Adam Stylinski [Sat, 12 Feb 2022 15:26:50 +0000 (10:26 -0500)]
Improved adler32 NEON performance by 30-47%
We unlocked some ILP by allowing for independent sums in the loop and
reducing these sums outside of the loop. Additionally, the multiplication
by 32 (now 64) is moved outside of this loop. Similar to the chromium
implementation, this code does straight 8 bit -> 16 bit additions and defers
the fused multiply accumulate outside of the loop. However, by unrolling by
another factor of 2, the code is measurably faster. The code does fused multiply
accmulates back to as many scratch registers we have room for in order to maximize
ILP for the 16 integer FMAs that need to occur. The compiler seems to order them
such that the destination register is the same register as the previous instruction,
so perhaps it's not actually able to overlap or maybe the -A73's pipeline is reordering
these instructions, anyway.
On the Odroid-N2, the Cortex-A73 cores are ~30-44% faster on the adler32 benchmark,
and the Cortex-A53 cores are anywhere from 34-47% faster.
Adam Stylinski [Wed, 16 Feb 2022 14:42:40 +0000 (09:42 -0500)]
Unlocked more ILP in SSE variant of adler checksum
This helps uarchs such as sandybridge more than Yorkfield, but there
were some measurable gains on a Core 2 Quad Q9650 as well.
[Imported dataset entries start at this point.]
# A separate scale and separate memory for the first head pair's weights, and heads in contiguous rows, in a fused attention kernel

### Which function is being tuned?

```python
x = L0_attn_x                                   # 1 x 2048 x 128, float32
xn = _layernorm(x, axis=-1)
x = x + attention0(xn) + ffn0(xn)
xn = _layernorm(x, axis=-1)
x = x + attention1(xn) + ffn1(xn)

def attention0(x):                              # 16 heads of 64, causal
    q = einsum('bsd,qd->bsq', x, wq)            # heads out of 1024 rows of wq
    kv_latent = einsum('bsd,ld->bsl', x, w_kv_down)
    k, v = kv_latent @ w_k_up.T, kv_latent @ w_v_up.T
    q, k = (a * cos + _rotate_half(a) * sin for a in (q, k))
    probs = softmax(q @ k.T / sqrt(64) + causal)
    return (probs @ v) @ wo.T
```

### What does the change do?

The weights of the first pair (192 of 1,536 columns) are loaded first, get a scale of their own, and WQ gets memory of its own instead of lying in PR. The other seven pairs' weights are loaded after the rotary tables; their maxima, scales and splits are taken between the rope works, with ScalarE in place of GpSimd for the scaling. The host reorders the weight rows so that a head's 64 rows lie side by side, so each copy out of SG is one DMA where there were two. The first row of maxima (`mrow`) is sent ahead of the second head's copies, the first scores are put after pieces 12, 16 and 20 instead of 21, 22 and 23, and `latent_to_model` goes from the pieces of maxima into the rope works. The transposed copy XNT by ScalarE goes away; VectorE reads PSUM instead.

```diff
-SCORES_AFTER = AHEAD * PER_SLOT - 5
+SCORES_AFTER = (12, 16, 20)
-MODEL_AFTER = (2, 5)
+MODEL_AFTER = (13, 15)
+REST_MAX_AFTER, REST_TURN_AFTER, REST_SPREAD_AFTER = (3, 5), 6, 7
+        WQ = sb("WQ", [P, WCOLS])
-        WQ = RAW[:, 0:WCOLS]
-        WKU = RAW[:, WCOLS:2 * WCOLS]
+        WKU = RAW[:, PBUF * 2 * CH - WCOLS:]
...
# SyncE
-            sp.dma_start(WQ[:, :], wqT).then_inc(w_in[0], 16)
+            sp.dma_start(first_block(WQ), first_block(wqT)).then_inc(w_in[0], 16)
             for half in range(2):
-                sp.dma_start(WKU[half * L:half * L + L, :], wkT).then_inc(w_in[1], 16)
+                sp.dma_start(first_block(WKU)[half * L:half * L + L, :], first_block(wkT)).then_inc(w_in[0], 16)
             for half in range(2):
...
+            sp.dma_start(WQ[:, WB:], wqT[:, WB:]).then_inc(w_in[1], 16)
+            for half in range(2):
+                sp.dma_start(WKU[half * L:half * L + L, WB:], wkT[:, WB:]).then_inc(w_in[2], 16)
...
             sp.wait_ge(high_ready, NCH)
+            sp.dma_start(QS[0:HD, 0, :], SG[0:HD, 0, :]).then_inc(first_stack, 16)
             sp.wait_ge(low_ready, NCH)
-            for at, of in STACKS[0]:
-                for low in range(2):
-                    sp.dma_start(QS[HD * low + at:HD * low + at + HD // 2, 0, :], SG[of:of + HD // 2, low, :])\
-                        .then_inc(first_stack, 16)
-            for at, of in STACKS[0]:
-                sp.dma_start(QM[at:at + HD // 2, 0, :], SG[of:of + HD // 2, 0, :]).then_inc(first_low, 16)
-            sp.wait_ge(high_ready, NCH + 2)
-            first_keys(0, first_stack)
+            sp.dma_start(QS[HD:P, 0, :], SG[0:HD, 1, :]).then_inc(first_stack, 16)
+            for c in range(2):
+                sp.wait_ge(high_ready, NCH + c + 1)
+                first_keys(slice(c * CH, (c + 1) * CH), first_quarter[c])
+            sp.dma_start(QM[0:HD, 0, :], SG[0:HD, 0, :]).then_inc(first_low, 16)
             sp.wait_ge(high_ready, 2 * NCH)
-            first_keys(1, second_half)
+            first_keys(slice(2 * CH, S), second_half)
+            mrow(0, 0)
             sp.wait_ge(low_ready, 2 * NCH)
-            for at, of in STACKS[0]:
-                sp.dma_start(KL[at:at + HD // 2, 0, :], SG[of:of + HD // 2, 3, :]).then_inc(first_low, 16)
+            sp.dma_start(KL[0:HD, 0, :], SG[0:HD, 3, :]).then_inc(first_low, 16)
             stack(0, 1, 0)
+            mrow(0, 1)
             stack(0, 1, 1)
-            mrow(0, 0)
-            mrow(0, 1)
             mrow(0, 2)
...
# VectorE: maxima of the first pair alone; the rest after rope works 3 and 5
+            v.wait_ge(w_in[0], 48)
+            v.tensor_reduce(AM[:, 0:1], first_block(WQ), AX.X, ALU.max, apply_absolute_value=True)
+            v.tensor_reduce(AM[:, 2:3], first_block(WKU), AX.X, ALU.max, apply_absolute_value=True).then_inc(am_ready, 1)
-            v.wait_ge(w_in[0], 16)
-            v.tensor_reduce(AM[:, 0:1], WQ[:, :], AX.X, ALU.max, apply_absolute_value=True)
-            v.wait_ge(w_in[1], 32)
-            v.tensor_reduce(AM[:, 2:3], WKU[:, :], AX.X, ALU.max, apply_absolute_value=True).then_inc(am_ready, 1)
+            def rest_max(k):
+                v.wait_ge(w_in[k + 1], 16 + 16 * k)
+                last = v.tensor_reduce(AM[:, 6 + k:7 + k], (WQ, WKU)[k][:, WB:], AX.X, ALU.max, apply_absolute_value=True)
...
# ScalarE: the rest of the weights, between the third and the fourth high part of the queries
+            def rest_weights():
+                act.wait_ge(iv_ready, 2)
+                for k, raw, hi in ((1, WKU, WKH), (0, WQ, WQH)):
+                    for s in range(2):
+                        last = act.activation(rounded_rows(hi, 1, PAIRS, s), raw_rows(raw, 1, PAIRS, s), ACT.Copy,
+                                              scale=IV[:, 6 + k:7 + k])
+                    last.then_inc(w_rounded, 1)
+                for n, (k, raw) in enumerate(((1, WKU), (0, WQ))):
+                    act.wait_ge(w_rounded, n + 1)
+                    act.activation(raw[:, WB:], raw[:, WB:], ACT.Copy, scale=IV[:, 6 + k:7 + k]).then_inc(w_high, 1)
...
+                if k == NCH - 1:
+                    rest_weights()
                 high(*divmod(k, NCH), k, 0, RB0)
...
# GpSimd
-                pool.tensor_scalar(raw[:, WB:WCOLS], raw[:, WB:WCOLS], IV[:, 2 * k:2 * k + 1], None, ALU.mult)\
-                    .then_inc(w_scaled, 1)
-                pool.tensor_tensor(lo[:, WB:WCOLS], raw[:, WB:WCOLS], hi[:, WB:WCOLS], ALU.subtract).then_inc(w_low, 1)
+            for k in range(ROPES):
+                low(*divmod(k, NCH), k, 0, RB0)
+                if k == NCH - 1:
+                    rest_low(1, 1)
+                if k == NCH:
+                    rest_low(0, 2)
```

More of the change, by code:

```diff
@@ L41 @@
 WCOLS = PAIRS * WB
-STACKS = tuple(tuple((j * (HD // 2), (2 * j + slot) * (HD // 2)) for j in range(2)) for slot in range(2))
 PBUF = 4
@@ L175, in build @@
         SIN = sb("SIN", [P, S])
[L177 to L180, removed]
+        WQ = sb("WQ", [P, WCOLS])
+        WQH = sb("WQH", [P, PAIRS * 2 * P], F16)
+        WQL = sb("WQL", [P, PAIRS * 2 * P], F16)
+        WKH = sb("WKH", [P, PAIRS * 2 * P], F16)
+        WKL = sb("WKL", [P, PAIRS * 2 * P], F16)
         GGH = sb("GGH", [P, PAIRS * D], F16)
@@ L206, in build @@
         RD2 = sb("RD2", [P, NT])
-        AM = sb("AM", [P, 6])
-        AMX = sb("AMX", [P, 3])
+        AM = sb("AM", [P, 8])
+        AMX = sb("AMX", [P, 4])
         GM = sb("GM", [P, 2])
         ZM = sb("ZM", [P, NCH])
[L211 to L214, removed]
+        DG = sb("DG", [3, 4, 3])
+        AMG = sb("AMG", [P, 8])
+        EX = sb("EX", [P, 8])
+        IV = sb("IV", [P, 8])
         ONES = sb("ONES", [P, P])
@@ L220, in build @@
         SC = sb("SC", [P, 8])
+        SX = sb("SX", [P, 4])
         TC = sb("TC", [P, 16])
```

We can sum
to two separate vs2 variables and add them back together at the end,
allowing for some overlapping multiply-adds. This was only about a 9-12%
gain on the Q9650 but it nearly doubled performance on cascade lake and
is likely to have appreciable gains on everything in between those two.
Adam Stylinski [Sat, 5 Feb 2022 21:15:46 +0000 (16:15 -0500)]
Improve sse41 adler32 performance
Rather than doing opportunistic aligned loads, we can do scalar
unaligned loads into our two halves of the checksum until we hit
alignment. Then, we can subtract from the max number of sums for the
first run through the loop.
This allows us to force aligned loads for unaligned buffers (likely a
common case for arbitrary runs of memory). This is not meaningful after
Nehalem but pre-Nehalem architectures it makes a substantial difference
to performance and is more foolproof than hoping for an aligned buffer.
Improvement is around 44-50% for unaligned worst case scenarios.
Adam Stylinski [Mon, 21 Feb 2022 21:46:18 +0000 (16:46 -0500)]
Prevent stale stub functions from being called in deflate_slow
Just in case this is the very first call to longest match, we should
instead assign the function pointer instead of the function itself. This
way, by the time it leaves the stub, the function pointer gets
reassigned. This was found incidentally while debugging something else.
Adam Stylinski [Sun, 23 Jan 2022 03:49:04 +0000 (22:49 -0500)]
Write an SSE2 optimized compare256
The SSE4 variant uses the unfortunate string comparison instructions from
SSE4.2 which not only don't work on as many CPUs but, are often slower
than the SSE2 counterparts except in very specific circumstances.
This version should be ~2x faster than unaligned_64 for larger strings
and about half the performance of AVX2 comparisons on identical
hardware.
This version is meant to supplement pre AVX hardware. Because of this,
we're performing 1 extra load + compare at the beginning. In the event
that we're doing a full 256 byte comparison (completely equal strings),
this will result in 2 extra SIMD comparisons if the inputs are unaligned.
Given that the loads will be absorbed by L1, this isn't super likely to
be a giant penalty but for something like a core-i first or second gen,
where unaligned loads aren't nearly as expensive, this going to be
_marginally_ slower in the worst case. This allows us to have half the
loads be aligned, so that the compiler can elide the load and compare by
using a register relative pcmpeqb.
Only define CPU variants that require deflate_state when deflate.h has previously been included. This allows us to include cpu_features.h without including zlib.h or name mangling.